"Dalam tradisi tasawuf, seni adalah jalan pengenalan diri, dan pengenalan diri adalah jalan menuju Tuhan." Jejak-jejak spiritual ini hadir tak hanya dalam teks suci, tapi juga dalam suara kacaping yang mengalun dan dinyanyikan para seniman Mandar.
Seni tradisi sering kali menyimpan dimensi spiritual yang tersembunyi di balik irama dan bait. Demikian pula dalam seni pakkacaping, salah satu bentuk pertunjukan musik rakyat Mandar yang bukan sekadar hiburan, tetapi juga menjadi medium pengungkapan religiositas dan spiritualitas masyarakat pesisir Sulawesi Barat. Di dalamnya, terdapat satu unsur utama: syair masaala---lirik-lirik yang mengandung ajaran Islam dan mencerminkan nilai-nilai sufistik yang mendalam.

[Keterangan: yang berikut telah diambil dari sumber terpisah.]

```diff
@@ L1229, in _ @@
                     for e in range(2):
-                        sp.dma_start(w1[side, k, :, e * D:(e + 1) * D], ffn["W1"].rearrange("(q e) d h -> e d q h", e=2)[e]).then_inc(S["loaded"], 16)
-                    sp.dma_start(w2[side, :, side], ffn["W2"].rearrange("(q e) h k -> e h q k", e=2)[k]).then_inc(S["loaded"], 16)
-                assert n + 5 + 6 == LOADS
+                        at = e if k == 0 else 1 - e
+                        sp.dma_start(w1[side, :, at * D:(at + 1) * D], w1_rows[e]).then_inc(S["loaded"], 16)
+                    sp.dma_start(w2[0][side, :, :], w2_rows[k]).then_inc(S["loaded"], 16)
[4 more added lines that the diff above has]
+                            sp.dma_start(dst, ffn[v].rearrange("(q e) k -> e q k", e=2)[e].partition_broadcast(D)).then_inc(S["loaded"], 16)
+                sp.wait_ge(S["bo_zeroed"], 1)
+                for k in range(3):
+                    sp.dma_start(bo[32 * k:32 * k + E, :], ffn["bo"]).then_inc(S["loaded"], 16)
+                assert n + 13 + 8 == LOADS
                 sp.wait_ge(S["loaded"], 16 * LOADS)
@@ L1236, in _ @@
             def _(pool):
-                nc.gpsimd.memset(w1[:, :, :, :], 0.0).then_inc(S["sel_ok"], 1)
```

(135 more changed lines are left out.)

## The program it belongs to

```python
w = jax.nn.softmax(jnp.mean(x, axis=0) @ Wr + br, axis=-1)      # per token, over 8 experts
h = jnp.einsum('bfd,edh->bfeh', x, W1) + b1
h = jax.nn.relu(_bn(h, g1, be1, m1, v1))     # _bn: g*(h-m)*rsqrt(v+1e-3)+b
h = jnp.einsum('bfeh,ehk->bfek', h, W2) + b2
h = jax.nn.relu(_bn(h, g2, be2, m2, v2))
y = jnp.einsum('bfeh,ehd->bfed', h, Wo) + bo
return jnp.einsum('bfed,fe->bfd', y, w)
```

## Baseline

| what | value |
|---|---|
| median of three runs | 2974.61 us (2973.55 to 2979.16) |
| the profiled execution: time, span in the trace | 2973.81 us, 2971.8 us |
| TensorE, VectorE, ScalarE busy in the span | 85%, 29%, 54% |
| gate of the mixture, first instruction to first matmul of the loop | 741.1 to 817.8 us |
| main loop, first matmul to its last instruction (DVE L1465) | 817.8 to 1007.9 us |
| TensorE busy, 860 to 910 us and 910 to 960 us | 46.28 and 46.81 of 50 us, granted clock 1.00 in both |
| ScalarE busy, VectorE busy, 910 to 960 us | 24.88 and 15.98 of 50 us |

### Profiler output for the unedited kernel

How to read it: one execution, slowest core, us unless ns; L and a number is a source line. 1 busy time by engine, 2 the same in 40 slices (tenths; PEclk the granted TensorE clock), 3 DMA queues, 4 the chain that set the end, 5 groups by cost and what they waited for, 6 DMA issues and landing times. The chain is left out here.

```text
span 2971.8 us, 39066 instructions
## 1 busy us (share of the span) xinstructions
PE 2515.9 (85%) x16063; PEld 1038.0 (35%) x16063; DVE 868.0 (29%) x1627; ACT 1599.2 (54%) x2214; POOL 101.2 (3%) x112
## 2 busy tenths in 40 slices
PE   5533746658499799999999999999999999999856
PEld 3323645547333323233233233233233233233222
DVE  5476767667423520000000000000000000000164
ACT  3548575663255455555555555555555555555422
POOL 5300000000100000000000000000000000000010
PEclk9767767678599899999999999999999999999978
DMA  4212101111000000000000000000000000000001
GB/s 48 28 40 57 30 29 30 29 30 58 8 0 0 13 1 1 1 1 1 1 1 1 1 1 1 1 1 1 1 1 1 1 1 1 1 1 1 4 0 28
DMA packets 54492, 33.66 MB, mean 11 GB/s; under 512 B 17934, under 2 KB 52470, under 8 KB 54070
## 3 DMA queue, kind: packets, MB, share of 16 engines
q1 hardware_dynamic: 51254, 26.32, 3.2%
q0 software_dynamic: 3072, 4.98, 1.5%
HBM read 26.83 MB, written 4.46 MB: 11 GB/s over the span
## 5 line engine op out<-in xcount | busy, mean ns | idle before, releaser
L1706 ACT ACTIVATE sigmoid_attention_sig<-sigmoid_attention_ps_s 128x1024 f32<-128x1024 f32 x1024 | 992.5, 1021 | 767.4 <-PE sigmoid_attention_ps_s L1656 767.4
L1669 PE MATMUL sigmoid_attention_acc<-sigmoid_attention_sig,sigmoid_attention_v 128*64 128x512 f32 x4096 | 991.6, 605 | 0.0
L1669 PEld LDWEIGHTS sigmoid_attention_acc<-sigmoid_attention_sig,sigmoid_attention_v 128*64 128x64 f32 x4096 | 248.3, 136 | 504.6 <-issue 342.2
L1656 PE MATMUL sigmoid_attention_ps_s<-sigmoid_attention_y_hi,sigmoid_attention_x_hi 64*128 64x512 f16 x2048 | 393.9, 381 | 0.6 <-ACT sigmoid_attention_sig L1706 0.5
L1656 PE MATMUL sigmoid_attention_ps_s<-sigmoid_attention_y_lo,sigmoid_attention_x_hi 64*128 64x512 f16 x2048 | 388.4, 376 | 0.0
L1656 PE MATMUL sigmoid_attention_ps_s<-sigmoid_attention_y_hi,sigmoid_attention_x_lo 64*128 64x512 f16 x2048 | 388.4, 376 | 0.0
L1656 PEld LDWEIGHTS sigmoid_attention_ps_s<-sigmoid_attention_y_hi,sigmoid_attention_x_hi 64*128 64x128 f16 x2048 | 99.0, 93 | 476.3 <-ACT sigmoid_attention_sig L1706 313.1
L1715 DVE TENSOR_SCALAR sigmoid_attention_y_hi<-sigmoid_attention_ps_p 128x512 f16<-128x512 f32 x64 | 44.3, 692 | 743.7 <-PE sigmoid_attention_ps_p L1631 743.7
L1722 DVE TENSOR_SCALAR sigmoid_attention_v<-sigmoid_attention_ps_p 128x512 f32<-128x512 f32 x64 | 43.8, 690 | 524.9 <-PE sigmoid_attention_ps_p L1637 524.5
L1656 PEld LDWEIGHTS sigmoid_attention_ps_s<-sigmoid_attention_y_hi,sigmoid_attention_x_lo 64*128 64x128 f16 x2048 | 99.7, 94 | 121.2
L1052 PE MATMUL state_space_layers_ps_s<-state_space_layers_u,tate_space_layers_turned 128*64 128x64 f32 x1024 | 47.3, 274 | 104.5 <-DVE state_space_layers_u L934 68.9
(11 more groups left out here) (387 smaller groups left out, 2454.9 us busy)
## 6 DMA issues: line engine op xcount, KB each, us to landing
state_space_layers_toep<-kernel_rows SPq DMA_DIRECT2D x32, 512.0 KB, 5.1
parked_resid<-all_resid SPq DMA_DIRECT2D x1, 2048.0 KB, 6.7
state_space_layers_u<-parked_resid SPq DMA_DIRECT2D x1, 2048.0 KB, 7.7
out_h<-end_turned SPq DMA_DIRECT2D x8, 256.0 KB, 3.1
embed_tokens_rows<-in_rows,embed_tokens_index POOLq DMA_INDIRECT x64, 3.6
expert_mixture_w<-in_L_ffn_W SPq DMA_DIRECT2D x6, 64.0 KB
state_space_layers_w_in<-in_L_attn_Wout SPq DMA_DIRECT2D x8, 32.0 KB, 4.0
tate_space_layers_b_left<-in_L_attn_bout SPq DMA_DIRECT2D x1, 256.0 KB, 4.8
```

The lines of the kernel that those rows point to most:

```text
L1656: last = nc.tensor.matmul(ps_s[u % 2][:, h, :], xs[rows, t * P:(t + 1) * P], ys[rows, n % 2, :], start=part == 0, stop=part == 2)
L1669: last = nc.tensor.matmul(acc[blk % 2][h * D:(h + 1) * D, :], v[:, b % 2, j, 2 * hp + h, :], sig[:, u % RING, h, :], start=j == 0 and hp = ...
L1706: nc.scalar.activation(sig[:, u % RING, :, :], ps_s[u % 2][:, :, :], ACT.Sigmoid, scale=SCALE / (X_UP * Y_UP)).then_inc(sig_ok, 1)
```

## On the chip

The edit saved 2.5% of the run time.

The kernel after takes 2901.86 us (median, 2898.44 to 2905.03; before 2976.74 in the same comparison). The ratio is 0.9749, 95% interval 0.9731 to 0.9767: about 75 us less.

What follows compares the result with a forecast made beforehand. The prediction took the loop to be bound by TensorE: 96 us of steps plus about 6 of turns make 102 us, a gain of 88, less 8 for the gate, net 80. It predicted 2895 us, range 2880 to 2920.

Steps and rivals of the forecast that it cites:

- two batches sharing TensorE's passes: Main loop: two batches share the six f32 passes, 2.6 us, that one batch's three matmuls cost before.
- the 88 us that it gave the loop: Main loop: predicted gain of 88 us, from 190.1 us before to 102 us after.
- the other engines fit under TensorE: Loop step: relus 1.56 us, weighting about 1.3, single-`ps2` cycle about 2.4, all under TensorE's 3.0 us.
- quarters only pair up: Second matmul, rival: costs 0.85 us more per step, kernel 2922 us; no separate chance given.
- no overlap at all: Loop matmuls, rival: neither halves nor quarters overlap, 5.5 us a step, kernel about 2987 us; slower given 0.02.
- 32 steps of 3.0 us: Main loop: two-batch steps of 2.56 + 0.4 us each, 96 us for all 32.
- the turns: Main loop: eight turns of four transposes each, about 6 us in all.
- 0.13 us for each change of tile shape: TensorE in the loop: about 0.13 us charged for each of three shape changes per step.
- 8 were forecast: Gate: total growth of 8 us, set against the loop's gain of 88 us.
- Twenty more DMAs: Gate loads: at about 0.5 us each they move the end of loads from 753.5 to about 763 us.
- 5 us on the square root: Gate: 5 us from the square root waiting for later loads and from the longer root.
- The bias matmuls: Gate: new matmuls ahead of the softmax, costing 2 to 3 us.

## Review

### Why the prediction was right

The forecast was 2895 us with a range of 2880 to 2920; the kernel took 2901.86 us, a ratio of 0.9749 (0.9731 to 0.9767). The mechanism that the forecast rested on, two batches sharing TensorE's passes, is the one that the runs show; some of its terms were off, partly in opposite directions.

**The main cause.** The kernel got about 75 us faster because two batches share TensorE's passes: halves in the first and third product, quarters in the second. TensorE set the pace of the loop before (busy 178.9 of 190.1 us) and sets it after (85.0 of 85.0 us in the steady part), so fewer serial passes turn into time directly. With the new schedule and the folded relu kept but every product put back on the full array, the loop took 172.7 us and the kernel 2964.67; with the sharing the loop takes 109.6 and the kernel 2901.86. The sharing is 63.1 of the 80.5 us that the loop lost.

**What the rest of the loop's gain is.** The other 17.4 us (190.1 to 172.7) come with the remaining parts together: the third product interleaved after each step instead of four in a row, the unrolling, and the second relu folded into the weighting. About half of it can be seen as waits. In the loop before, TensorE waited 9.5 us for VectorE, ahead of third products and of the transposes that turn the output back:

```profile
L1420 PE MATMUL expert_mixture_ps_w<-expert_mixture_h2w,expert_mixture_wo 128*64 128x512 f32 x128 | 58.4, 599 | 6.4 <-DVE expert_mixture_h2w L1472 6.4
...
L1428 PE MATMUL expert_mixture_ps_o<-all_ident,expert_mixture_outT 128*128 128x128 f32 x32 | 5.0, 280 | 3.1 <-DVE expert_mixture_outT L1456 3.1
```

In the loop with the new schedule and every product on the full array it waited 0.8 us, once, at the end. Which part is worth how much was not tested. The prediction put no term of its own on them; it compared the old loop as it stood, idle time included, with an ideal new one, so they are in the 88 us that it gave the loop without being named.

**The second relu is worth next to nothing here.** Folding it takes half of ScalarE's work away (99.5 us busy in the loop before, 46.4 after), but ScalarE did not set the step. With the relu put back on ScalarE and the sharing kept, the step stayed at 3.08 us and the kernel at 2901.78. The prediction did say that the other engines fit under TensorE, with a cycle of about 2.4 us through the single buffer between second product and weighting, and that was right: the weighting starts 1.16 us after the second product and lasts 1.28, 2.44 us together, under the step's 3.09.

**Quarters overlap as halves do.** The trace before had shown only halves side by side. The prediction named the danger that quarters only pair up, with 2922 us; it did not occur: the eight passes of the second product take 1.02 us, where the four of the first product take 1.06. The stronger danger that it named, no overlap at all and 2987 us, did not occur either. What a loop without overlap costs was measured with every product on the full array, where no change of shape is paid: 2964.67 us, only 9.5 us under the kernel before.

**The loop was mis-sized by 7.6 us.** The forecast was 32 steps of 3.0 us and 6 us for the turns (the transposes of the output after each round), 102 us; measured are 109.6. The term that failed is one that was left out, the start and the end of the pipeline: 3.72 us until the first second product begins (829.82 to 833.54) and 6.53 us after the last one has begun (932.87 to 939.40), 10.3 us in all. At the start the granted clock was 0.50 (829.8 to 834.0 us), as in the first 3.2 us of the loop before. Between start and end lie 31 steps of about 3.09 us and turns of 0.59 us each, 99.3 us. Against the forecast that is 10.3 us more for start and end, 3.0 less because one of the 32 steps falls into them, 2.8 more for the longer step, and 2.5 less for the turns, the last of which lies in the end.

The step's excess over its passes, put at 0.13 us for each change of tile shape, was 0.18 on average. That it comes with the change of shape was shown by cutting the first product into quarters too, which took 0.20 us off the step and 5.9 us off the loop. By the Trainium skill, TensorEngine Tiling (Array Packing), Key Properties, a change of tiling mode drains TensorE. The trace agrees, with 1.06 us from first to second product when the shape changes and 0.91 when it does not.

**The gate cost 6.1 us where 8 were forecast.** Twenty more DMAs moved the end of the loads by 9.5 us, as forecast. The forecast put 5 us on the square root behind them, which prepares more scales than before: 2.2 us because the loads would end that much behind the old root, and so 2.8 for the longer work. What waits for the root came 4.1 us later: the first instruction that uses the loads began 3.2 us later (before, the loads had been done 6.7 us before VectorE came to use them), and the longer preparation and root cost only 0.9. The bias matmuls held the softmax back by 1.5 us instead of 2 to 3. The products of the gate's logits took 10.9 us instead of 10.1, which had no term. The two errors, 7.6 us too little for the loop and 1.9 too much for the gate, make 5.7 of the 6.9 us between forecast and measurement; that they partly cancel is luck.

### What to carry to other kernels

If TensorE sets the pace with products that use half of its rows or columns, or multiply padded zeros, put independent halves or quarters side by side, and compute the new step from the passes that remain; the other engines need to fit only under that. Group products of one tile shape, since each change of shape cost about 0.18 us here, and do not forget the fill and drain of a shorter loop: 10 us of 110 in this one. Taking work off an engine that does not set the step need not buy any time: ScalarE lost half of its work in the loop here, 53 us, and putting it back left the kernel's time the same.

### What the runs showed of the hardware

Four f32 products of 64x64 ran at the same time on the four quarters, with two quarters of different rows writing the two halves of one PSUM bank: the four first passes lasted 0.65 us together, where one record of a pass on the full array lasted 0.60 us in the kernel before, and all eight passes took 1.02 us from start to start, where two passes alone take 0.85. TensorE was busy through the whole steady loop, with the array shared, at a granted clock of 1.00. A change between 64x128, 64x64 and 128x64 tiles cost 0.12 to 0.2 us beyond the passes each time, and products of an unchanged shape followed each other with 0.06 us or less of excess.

Pakkacaping tidak semata-mata sebuah pentas musik etnik. Ia adalah ritual kolektif, bagian dari nazar (tinjaq) masyarakat Mandar, biasanya digelar untuk menandai peristiwa penting seperti khitan, khatam Al-Qur'an, atau pernikahan. Dalam konteks ini, kacaping menjadi suara harapan, ungkapan syukur, dan doa yang dinyanyikan. Ia mengalun lembut menyentuh langit dan bumi.
Paragai: Maestro Kacaping dan Penyair Sufistik
Salah satu maestro kacaping yang patut dikenang adalah Paragai, seorang pemain kacaping legendaris dari Saliboqo, Samasundu. Pada dekade 1980-an hingga 1990-an, nama Paragai menjulang bukan hanya karena kepiawaiannya memainkan kacaping, melainkan juga karena kedalaman spiritual dalam syair-syair yang ia lantunkan. Syairnya menjelma menjadi dzikir, renungan, bahkan wejangan sufistik bagi para pendengarnya.
Setiap kali memulai permainannya, ia mengucapkan: "Hu Allah, dzi karana Allah" (Dia Allah, karena Allah).
Dalam memainkan kacaping, Paragai kerap menyisipkan kata-kata simbolis seperti alang (alam kecil), makkealang (alam besar), membolong (menyatu), dan dzipembolongngi (objek penyatuan), seperti dalam syair berikut:
Cobama' dibattuannianga',
(Silakan beri aku pemahaman)
Anu dzi battuananna,
(Inilah pengertiannya)
Inna alang di makkealang,
(Mana alam di atasnya alam)
Kamenang di kaiyyanna,
(Yang paling besar)
Naiyya todzi' mala membolong,
(Bisa menyatu/meliputi)
Mala na dzipembolongngi.
(Kepadanya kita bisa luruh/menyatu)
Syair ini mengajak pendengar merenungi keterhubungan antara mikrokosmos (alang) dan makrokosmos (makkealang)---gambaran sufistik tentang keterhubungan makhluk dengan Tuhan (al-Haqq). Istilah "membolong" dan "dzipembolongngi" mengacu pada konsep tauhid, yang mengarah pada pandangan wahdat al-wujud (kesatuan eksistensi), sebagaimana dikembangkan oleh Ibnu Arabi.
Dalam pemikiran sufistik, manusia adalah jirm shaghir (alam kecil) yang memuat al-'alam al-akbar (alam besar). Ia adalah miniatur kosmos, tempat tajalli (manifestasi) nama-nama Tuhan.